Polizeireportage anno 1881: ruchlos und unerwachsen

Ich bin seit mehr als 20 Jahren mit kurzen Unterbrechungen als Polizeireporterin unterwegs, um Unfälle, Brände und Bluttaten zu dokumentieren. Offenbar kein neuer Job, denn mein Polizeisprecher der Herzen ist bei seiner Ahnenforschung auf eine Polizeireportage aus dem Jahr 1881 gestoßen. Mein Kollege von damals hat natürlich noch eine ganz andere Sprache geschrieben als wir es heute tun. Deshalb kommt jetzt hier die traurige Geschichte der Witwe M., einmal im Original und einmal in der von mir übersetzen Form, wie sie heute in unseren Zeitungen erscheinen würde.

Witwe

Variante 1881

(Hervorhebungen und Rechtschreibung wie im Original, Anonymisierung von mir)
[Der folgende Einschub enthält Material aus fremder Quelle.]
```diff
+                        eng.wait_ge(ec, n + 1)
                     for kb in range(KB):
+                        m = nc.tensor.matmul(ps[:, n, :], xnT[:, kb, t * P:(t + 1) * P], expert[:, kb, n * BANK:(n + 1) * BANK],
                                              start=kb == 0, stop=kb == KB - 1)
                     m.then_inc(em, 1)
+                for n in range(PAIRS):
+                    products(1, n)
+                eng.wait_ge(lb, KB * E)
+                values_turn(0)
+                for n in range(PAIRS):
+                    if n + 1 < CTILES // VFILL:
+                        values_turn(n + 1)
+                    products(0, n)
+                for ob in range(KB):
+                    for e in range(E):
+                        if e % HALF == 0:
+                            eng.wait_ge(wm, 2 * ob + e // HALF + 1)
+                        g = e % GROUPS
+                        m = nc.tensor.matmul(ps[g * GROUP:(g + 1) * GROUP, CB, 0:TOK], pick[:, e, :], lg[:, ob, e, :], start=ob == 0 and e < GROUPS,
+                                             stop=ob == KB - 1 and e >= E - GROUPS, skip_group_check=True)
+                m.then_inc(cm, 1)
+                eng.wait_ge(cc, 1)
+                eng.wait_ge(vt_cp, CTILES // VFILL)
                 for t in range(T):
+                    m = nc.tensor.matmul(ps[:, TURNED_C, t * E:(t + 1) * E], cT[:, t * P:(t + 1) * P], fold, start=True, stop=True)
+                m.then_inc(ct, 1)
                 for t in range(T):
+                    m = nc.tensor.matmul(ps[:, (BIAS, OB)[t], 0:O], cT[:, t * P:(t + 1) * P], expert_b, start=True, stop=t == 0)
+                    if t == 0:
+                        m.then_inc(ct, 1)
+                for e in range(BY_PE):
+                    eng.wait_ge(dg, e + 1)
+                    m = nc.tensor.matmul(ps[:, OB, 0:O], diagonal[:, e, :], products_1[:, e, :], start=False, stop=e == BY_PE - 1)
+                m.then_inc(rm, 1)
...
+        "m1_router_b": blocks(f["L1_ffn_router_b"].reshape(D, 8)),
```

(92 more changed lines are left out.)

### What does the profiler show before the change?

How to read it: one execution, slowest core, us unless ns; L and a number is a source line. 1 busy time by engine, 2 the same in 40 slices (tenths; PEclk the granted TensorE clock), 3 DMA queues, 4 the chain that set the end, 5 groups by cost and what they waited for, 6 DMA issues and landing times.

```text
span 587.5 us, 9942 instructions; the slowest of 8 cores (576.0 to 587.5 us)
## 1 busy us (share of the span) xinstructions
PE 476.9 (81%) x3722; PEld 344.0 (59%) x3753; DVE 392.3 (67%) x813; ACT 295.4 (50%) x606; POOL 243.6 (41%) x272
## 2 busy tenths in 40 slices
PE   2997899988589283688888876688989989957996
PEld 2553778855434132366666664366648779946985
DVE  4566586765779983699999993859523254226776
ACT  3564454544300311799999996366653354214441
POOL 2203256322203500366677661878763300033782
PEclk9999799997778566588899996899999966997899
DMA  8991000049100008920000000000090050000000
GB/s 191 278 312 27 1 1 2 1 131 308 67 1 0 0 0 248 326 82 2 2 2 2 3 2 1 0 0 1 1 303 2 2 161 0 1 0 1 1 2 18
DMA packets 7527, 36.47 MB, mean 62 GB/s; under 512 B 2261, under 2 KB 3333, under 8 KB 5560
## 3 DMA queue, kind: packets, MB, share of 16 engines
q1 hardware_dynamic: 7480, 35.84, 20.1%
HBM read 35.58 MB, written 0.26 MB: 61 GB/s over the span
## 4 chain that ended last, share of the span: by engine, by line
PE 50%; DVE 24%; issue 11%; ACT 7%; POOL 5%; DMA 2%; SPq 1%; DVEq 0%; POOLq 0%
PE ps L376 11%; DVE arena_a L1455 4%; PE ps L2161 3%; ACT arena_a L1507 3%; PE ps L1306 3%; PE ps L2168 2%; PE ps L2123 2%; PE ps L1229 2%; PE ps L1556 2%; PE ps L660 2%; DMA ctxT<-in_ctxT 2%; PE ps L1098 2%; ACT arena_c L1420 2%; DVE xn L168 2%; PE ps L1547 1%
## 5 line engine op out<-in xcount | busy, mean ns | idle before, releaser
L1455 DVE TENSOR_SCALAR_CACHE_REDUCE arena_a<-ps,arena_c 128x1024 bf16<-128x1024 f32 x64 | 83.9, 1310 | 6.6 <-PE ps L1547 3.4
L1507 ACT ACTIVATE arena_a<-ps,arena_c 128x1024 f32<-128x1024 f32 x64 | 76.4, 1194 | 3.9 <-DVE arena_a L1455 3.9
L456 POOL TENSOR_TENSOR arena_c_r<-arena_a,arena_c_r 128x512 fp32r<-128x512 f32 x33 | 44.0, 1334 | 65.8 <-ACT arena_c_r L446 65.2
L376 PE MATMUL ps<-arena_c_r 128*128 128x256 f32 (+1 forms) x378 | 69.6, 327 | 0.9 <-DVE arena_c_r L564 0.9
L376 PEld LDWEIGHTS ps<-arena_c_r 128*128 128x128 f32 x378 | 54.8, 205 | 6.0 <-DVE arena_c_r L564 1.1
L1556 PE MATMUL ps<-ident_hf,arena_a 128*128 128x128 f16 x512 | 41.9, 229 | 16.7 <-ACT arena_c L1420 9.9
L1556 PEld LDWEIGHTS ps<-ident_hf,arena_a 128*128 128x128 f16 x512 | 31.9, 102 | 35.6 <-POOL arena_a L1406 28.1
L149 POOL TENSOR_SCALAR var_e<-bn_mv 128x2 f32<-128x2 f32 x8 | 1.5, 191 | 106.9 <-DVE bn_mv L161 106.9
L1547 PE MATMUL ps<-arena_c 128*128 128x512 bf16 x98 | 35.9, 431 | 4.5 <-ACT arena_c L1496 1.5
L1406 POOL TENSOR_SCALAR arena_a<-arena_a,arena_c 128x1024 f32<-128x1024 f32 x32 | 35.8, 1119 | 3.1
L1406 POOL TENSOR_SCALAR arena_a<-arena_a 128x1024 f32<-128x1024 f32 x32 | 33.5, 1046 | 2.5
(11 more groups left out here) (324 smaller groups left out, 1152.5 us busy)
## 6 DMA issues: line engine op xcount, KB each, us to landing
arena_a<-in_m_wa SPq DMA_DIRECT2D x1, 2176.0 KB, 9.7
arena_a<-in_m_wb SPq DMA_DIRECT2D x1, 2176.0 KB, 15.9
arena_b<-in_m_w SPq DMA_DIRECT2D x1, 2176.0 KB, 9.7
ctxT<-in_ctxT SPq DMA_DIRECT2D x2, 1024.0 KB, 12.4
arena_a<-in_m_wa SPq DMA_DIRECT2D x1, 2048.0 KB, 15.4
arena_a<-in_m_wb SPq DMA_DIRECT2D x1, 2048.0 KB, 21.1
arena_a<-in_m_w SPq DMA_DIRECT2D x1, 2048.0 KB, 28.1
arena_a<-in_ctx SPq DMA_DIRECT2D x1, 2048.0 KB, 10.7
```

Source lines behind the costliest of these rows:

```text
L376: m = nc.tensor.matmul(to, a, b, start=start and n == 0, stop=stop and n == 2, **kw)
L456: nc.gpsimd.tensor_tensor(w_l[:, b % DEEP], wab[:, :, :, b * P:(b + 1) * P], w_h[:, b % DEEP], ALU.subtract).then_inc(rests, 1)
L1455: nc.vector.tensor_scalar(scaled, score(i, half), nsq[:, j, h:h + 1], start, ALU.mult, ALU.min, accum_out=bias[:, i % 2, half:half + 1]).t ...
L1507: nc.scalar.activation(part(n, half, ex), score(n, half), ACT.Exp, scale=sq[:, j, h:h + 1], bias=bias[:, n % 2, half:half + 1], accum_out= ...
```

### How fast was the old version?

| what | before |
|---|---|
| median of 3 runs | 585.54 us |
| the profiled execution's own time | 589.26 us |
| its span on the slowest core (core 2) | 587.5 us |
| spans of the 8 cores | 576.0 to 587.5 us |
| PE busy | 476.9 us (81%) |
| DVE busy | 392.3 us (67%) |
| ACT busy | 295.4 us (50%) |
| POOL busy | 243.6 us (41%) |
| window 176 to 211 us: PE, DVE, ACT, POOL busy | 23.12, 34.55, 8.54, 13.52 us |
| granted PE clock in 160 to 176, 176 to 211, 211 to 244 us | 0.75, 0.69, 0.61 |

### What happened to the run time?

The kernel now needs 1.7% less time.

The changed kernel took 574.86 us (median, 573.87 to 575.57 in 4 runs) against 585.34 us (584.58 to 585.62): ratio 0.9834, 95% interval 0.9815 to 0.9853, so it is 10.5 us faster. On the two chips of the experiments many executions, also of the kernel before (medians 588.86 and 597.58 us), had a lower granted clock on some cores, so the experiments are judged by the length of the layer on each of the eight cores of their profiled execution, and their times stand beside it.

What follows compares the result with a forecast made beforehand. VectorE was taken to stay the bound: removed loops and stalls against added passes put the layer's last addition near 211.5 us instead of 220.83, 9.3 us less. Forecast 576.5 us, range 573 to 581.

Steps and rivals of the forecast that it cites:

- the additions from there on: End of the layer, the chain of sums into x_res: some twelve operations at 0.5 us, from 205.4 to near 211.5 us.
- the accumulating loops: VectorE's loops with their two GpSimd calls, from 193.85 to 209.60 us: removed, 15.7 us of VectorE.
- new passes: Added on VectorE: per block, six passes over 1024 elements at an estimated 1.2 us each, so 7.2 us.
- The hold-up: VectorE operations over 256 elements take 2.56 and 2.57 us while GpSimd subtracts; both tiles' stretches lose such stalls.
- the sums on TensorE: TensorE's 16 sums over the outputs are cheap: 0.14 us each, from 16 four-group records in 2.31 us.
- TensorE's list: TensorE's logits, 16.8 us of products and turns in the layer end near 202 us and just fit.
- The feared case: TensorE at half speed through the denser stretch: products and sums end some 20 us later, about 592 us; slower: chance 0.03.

Zufolge ruchloser Brandstiftung wurden am 24. November d. J. (1881) das Wohnhaus und die Scheune der Wittwe des Eigentümers Ernst M. zu Wiesenthal auf den Grund zerstört, während das Stallgebäude argen Schaden erlitt. Die Wittwe M., alt und schwach, hat erst vor etwa 14 Tagen ihren Ernährer verloren und befindet sich nun mit sechs unerwachsenen Kindern in der traurigsten Lage. Ihre Gebäude waren mäßig, ihre Mobilien nicht versichert; von letzteren sind die Stroh- und Futtervorräte gänzlich verbrannt, dazu 2 Kühe und 1 Stärke, während 2 Schweine und 1 Schaf durch das Feuer so verletzt wurden, dass sie getötet werden mussten. Da außerdem das Eigentum der Wittwe M. erheblich verschuldet, so ist ihre und der Kinder Existenz in Frage gestellt.

Unter diesen Umständen erscheint es, um der Familie einigermaßen wieder aufzuhelfen, geboten, die öffentliche Wohltätigkeit, namentlich in Wiesenthal und den benachbarten Ortschaften, in Anspruch zu nehmen, und richte ich daher an die Ortsbewohner die Bitte, die Wittwe M. durch Liebensgaben zu unterstützen, an die Ortsvorstände, letzte entgegenzunehmen und zuzuführen.

Unterschrieben hatte den Aufruf  „der Landrath“ namens von Pawel, erschienen ist dieser Bericht als amtliche Bekanntmachung, nicht als redaktioneller Beitrag. Die Rechtschreibung entspricht den Regeln vor der Reform von 1901.

Variante 2013

(Bericht von damals, von mir übersetzt)

Ein Großfeuer zerstörte gestern in Wiesenthal Wohnhaus und Scheune einer alleinerziehenden Mutter von sechs Kindern.  Menschen wurden nicht verletzt, zwei Kühe und ein junges Rind starben in den Flammen. Zwei Schweine und ein Schaf erlitten so schwere Verletzungen, dass sie notgeschlachtet werden mussten. Als Ursache des Feuers vermutet die Polizei Brandstiftung, die genaue Schadenshöhe ist noch unbekannt.

Der Fall ist deshalb besonders tragisch, weil die Hofeigentümerin erst vor zwei Wochen ihren Mann verloren hat und nun mit ihren sechs Kindern ganz allein dasteht. Offenbar war der Hof unterversichert. Angesichts dieser schwierigen Lage der Frau hat Landrat von Pawel einen Spendenaufruf an die Bevölkerung gerichtet. Wer der Hofeigentümerin und ihren sechs noch minderjährigen Kindern helfen möchte, wird gebeten, sich an die Dorfvorsteher zu wenden.

Ich weiß leider nicht, wie groß die „Liebensgaben“ von damals waren und ob und wie die „Wittwe“ ihr weiteres Leben und das ihrer Kinder gestalten konnte. Ich bin sicher, die Hilfsbereitschaft war ähnlich groß, wie sie heute sein würde. Der Bericht von damals zeigt bei aller blumigen Sprache, dass die Probleme, der Kummer und das Leid, die „ruchlose Brandstifter“ anrichten, heute nicht anders ist als damals.